Goal of the exercise
Only one stretch of the data below should be repeated: the lines from the line containing "1. Hunks in order." through the line containing "high copies after", inclusive, exactly as they are.

########

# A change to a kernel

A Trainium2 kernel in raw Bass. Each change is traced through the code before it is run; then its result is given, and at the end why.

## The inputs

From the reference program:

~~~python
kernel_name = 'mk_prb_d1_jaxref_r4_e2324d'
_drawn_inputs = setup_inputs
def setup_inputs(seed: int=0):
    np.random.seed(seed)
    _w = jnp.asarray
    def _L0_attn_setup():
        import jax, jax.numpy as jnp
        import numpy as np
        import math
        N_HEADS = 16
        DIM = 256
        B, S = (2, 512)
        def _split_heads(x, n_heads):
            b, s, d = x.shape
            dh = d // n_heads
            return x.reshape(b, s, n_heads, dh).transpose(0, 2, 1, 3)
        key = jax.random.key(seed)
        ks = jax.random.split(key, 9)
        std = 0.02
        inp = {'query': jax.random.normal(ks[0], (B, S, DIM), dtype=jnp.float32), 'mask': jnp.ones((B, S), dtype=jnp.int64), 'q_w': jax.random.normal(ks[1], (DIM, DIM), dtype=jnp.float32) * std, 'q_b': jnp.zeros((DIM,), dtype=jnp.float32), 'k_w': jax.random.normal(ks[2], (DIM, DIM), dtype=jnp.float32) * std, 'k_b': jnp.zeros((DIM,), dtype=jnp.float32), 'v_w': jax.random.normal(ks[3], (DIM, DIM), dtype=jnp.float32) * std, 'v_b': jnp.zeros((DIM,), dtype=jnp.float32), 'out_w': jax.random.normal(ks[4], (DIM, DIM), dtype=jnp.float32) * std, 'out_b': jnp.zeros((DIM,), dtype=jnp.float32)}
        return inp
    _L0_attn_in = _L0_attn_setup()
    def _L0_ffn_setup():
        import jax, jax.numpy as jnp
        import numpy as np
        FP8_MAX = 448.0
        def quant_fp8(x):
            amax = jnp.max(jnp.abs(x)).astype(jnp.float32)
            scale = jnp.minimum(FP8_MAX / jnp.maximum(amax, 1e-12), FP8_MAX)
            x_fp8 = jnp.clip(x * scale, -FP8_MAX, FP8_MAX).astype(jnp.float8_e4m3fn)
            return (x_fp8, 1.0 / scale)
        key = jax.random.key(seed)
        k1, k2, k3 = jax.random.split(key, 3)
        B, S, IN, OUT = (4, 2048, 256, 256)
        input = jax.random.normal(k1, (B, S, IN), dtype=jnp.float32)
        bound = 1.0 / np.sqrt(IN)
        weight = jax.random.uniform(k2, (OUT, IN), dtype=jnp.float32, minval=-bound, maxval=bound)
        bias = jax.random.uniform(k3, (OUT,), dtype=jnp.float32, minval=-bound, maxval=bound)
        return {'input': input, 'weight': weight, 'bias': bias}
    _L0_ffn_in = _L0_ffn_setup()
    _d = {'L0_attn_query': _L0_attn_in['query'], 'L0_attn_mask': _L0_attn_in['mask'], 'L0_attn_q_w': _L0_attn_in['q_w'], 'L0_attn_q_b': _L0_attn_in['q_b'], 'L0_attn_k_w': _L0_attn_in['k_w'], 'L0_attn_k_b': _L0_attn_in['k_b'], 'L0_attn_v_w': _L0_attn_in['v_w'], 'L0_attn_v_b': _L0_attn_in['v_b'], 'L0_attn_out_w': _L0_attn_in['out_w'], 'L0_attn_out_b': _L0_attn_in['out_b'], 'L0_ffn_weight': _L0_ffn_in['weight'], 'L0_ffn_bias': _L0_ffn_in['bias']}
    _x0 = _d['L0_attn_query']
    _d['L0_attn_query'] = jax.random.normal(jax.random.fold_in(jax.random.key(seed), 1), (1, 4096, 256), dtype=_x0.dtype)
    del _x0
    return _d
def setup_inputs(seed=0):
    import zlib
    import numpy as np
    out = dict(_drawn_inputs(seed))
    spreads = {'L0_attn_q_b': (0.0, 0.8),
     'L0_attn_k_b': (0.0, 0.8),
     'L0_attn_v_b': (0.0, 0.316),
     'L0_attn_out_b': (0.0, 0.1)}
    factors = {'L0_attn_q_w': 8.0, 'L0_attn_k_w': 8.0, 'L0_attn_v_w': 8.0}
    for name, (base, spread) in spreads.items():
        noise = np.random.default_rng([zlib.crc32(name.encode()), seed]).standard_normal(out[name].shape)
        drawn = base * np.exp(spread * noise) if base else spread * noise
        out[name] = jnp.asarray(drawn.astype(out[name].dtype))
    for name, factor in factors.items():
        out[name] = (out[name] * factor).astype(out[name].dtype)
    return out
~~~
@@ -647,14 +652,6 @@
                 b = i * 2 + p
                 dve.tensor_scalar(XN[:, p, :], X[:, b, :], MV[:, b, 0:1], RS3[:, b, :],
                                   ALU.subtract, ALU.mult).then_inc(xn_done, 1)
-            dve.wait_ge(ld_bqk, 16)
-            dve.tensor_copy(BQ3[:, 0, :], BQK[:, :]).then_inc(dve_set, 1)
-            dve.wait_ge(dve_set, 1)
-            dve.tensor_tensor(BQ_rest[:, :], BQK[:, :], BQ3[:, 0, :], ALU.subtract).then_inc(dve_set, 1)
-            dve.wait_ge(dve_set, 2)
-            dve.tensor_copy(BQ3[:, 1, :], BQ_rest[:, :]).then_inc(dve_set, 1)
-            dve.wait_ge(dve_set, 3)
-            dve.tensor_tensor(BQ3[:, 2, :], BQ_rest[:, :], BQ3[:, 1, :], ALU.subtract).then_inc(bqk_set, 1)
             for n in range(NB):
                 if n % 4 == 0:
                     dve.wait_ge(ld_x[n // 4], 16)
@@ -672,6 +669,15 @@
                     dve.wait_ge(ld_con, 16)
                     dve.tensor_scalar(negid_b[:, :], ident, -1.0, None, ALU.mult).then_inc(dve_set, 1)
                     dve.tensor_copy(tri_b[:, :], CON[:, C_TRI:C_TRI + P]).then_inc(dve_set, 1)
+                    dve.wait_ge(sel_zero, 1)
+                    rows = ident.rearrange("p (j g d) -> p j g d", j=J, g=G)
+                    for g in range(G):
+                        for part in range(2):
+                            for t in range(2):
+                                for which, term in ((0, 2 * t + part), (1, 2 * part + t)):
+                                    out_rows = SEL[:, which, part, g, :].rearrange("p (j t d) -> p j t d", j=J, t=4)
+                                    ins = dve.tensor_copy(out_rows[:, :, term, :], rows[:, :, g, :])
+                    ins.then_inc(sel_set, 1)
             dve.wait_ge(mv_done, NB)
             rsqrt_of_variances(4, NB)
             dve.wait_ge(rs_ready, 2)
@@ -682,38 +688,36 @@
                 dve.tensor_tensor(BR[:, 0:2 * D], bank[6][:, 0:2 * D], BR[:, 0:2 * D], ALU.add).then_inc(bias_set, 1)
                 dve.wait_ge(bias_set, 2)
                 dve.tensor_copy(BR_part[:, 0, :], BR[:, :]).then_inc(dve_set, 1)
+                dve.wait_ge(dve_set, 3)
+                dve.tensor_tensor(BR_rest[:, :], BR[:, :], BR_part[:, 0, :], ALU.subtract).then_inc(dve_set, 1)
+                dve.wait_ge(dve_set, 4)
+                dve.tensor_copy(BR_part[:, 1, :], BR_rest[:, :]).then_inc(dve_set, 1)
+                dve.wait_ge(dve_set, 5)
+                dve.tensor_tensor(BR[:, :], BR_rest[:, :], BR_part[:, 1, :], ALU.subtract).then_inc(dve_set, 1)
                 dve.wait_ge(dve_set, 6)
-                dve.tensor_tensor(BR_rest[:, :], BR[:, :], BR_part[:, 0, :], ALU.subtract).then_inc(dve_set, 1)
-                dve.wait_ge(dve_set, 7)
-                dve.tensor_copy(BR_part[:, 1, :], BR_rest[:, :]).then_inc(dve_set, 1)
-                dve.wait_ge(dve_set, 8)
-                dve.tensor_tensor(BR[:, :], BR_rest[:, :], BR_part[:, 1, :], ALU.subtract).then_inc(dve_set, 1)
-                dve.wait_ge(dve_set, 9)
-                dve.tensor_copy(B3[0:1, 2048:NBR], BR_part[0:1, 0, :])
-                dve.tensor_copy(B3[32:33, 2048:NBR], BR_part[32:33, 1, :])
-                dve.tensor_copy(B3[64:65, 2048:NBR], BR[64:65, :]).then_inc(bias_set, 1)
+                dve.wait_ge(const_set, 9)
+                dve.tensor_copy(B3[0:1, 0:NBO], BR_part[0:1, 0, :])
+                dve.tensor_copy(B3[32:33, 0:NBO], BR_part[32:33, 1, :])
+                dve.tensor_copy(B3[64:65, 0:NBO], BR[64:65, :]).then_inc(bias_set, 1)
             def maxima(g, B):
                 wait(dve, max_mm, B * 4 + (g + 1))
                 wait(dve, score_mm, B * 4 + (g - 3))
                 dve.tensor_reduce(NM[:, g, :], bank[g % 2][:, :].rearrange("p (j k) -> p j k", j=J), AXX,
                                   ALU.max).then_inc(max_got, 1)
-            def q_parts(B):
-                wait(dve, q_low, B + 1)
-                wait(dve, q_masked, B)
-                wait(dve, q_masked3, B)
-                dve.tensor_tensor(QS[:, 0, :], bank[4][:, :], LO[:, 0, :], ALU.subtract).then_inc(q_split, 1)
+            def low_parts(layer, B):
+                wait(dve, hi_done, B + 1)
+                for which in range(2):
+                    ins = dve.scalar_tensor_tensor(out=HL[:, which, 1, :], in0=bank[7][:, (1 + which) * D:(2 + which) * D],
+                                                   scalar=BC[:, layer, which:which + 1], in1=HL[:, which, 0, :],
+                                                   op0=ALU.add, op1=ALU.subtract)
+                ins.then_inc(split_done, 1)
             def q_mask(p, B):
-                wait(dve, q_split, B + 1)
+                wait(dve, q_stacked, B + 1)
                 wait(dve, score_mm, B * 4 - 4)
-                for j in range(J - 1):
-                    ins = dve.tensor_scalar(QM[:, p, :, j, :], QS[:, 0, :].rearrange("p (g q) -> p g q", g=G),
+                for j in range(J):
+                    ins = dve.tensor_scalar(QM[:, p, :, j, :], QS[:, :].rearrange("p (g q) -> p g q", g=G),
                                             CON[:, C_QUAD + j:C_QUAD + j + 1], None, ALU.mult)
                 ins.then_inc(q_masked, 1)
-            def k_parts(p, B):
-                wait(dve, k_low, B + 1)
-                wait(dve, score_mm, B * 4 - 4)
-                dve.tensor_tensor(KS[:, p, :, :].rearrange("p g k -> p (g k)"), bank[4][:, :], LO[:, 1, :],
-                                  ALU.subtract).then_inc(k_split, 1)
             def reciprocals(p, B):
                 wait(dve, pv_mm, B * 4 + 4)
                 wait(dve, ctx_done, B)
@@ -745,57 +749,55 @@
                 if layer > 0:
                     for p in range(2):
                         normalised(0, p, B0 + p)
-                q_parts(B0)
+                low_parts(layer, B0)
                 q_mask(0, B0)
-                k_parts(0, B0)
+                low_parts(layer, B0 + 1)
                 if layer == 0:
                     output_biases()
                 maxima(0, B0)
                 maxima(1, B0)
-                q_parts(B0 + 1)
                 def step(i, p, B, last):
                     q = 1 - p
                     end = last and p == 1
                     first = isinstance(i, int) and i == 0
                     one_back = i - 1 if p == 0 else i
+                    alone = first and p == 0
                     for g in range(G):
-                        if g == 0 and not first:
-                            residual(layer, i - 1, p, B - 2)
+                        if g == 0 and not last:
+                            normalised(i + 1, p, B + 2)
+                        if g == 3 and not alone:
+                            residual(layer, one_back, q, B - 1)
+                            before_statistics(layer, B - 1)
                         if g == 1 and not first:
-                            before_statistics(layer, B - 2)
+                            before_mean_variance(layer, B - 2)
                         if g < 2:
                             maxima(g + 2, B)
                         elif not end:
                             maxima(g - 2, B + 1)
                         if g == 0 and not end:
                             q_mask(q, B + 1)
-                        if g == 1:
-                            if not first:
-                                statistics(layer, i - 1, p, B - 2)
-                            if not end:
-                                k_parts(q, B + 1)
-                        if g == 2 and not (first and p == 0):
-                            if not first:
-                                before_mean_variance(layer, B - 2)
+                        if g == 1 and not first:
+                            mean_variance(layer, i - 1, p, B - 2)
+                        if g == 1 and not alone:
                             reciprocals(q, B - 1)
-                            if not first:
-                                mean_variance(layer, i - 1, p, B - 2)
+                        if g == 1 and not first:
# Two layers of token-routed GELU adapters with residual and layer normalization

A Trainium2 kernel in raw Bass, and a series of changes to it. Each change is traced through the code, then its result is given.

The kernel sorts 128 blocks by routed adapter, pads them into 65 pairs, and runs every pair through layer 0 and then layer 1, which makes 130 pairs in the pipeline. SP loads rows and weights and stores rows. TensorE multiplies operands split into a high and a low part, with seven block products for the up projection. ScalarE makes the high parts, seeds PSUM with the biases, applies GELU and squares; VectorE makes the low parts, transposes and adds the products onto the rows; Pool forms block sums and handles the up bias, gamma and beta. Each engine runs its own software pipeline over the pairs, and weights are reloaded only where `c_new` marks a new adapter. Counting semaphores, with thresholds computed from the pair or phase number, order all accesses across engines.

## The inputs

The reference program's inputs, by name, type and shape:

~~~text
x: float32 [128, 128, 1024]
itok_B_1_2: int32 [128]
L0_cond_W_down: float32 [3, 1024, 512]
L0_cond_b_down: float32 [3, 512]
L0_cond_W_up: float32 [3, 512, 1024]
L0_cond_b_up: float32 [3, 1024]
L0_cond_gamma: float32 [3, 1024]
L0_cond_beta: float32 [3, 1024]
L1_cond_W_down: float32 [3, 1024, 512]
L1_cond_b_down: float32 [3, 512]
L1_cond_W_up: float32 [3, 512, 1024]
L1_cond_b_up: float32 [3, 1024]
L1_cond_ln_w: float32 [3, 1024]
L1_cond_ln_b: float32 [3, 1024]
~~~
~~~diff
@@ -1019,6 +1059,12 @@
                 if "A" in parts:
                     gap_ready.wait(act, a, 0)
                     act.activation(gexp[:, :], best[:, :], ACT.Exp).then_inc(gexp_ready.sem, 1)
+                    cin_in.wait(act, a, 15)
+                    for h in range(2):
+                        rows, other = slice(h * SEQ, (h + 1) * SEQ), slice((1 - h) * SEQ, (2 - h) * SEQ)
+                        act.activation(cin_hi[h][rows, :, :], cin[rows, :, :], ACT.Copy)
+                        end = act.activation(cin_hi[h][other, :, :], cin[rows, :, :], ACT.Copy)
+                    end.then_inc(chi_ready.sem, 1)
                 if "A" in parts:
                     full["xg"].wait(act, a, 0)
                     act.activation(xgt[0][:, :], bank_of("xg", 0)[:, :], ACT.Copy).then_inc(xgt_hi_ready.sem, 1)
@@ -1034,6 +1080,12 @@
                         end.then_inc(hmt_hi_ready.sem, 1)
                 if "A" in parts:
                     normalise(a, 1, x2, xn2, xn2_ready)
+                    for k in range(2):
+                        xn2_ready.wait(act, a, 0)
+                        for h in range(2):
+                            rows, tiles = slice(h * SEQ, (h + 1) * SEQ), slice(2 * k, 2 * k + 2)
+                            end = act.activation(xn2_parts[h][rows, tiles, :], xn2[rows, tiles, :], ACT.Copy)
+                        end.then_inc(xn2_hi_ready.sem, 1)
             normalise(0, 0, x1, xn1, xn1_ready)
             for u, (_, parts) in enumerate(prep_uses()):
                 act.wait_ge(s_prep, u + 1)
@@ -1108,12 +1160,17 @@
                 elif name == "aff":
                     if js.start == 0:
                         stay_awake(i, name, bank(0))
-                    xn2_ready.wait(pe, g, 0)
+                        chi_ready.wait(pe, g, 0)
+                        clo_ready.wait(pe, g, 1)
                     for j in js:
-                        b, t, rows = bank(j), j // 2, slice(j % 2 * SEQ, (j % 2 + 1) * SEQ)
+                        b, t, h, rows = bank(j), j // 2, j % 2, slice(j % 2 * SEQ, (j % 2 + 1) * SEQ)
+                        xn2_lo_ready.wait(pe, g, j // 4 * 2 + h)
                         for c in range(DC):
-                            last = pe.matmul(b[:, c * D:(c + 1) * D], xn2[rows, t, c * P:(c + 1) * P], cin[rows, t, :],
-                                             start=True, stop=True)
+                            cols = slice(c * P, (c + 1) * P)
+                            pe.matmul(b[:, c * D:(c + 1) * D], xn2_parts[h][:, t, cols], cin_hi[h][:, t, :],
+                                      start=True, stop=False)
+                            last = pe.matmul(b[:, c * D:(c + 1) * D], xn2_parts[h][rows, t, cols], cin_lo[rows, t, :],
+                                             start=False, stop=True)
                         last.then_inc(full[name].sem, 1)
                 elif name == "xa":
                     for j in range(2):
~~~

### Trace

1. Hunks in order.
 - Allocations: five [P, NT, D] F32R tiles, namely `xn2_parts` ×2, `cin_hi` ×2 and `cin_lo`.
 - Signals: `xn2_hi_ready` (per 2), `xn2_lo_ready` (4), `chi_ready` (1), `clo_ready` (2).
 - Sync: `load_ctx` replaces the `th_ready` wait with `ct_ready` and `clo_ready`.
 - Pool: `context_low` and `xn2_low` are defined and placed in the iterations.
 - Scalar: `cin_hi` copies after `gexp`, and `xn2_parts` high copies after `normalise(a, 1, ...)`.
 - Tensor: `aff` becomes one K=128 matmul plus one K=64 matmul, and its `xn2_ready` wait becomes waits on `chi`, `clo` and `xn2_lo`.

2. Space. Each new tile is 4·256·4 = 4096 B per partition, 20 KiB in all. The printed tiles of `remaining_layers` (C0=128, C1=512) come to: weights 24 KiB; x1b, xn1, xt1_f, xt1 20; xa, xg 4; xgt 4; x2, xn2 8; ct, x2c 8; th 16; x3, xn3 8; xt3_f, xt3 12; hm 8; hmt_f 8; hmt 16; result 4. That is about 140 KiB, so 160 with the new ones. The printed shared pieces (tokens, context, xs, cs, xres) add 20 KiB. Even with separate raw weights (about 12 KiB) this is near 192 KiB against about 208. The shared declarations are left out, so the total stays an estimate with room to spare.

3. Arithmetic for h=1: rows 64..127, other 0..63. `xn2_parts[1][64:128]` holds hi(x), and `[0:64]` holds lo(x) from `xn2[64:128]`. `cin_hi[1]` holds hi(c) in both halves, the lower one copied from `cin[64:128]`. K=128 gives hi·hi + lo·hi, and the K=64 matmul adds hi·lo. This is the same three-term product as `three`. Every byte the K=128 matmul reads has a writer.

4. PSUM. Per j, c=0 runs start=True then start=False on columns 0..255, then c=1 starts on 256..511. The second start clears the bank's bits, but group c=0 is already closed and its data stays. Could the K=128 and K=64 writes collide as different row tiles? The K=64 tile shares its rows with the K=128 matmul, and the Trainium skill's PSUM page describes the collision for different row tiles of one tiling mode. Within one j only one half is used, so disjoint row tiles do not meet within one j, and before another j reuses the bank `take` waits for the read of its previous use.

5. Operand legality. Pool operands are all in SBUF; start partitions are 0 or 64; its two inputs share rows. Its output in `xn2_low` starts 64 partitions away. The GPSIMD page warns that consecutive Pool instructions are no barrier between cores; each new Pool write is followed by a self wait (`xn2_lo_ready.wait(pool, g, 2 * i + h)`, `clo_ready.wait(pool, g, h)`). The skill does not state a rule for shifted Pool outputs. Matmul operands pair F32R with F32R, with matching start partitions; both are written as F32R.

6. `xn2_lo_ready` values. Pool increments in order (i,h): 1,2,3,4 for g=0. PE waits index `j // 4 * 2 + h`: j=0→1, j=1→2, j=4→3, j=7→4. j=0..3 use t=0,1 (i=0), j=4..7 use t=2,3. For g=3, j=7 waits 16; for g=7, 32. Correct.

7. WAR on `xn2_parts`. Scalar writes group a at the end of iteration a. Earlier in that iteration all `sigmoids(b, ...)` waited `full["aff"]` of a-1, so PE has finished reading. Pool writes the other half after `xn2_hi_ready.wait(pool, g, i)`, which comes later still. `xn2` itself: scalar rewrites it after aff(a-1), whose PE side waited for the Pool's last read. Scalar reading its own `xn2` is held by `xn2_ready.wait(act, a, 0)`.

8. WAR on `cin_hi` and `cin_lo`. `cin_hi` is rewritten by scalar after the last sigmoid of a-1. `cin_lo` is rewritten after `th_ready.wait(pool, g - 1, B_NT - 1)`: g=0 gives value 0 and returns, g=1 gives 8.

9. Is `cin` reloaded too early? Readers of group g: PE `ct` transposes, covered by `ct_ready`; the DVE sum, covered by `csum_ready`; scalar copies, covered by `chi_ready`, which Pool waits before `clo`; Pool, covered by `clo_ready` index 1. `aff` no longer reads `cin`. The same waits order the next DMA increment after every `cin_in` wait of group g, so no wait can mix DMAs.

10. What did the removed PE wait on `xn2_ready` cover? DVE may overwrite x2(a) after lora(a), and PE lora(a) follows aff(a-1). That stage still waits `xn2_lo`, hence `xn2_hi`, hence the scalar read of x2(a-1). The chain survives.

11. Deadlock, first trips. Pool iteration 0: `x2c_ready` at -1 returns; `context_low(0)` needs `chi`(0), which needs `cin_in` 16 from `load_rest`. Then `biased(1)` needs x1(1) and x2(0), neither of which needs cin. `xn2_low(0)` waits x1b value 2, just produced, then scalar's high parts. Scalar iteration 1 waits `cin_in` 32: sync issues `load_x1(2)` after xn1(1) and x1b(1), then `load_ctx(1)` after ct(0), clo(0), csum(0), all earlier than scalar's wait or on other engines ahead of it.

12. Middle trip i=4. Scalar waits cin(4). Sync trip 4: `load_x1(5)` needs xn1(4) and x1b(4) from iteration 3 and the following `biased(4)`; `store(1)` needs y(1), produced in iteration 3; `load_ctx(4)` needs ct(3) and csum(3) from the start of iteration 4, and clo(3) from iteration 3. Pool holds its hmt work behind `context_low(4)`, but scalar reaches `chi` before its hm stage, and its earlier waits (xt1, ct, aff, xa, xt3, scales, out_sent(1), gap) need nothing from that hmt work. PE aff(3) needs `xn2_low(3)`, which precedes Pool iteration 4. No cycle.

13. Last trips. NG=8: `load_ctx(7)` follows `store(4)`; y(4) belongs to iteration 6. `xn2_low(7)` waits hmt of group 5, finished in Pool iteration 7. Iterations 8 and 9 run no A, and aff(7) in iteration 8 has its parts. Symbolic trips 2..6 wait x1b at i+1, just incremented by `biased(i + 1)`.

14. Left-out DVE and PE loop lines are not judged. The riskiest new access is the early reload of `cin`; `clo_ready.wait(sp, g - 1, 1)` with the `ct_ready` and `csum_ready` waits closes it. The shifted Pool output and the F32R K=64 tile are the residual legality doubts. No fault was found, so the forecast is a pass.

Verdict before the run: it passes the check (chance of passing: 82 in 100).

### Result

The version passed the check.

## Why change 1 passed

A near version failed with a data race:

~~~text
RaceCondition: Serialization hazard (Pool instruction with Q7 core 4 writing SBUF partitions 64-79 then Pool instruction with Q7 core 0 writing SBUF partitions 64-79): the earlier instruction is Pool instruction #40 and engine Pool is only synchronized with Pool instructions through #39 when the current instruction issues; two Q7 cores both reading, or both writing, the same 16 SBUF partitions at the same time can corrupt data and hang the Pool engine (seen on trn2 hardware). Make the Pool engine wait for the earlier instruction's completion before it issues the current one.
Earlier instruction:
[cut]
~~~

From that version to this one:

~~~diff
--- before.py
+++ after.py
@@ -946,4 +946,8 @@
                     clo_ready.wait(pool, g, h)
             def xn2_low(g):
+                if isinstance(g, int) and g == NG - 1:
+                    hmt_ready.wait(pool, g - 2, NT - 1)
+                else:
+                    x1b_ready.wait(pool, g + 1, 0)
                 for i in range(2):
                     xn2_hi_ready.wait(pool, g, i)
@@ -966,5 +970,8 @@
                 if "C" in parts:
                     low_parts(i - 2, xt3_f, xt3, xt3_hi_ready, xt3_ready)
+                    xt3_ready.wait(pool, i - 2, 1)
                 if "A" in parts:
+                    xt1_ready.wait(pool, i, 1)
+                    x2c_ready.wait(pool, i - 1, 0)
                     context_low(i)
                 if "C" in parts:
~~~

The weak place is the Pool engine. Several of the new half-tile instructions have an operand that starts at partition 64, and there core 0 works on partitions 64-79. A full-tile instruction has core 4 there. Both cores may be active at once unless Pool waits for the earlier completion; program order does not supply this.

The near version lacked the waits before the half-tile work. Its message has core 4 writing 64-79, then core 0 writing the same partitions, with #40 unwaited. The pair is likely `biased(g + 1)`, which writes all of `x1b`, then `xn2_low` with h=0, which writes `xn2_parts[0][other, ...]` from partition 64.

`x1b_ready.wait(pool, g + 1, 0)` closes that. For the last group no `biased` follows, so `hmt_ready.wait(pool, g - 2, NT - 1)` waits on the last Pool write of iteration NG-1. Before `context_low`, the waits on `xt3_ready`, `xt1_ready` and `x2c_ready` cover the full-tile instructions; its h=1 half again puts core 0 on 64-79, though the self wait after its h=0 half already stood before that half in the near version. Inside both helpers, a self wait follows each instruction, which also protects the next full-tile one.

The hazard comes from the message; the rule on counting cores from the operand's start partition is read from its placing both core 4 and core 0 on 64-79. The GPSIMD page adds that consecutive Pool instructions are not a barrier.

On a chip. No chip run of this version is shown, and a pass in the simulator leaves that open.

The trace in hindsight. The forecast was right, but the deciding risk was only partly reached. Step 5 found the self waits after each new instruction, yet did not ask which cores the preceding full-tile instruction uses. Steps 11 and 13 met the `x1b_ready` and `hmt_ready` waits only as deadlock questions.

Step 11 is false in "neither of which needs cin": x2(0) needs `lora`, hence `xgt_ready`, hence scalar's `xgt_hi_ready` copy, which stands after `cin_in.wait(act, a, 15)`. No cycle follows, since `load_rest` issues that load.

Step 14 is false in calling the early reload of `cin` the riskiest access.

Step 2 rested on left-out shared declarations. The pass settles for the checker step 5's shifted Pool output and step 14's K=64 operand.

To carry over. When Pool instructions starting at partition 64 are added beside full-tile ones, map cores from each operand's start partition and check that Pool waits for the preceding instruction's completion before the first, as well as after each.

########

Exercise answer
1. Hunks in order.
 - Allocations: five [P, NT, D] F32R tiles, namely `xn2_parts` ×2, `cin_hi` ×2 and `cin_lo`.
 - Signals: `xn2_hi_ready` (per 2), `xn2_lo_ready` (4), `chi_ready` (1), `clo_ready` (2).
 - Sync: `load_ctx` replaces the `th_ready` wait with `ct_ready` and `clo_ready`.
 - Pool: `context_low` and `xn2_low` are defined and placed in the iterations.
 - Scalar: `cin_hi` copies after `gexp`, and `xn2_parts` high copies after `normalise(a, 1, ...)`.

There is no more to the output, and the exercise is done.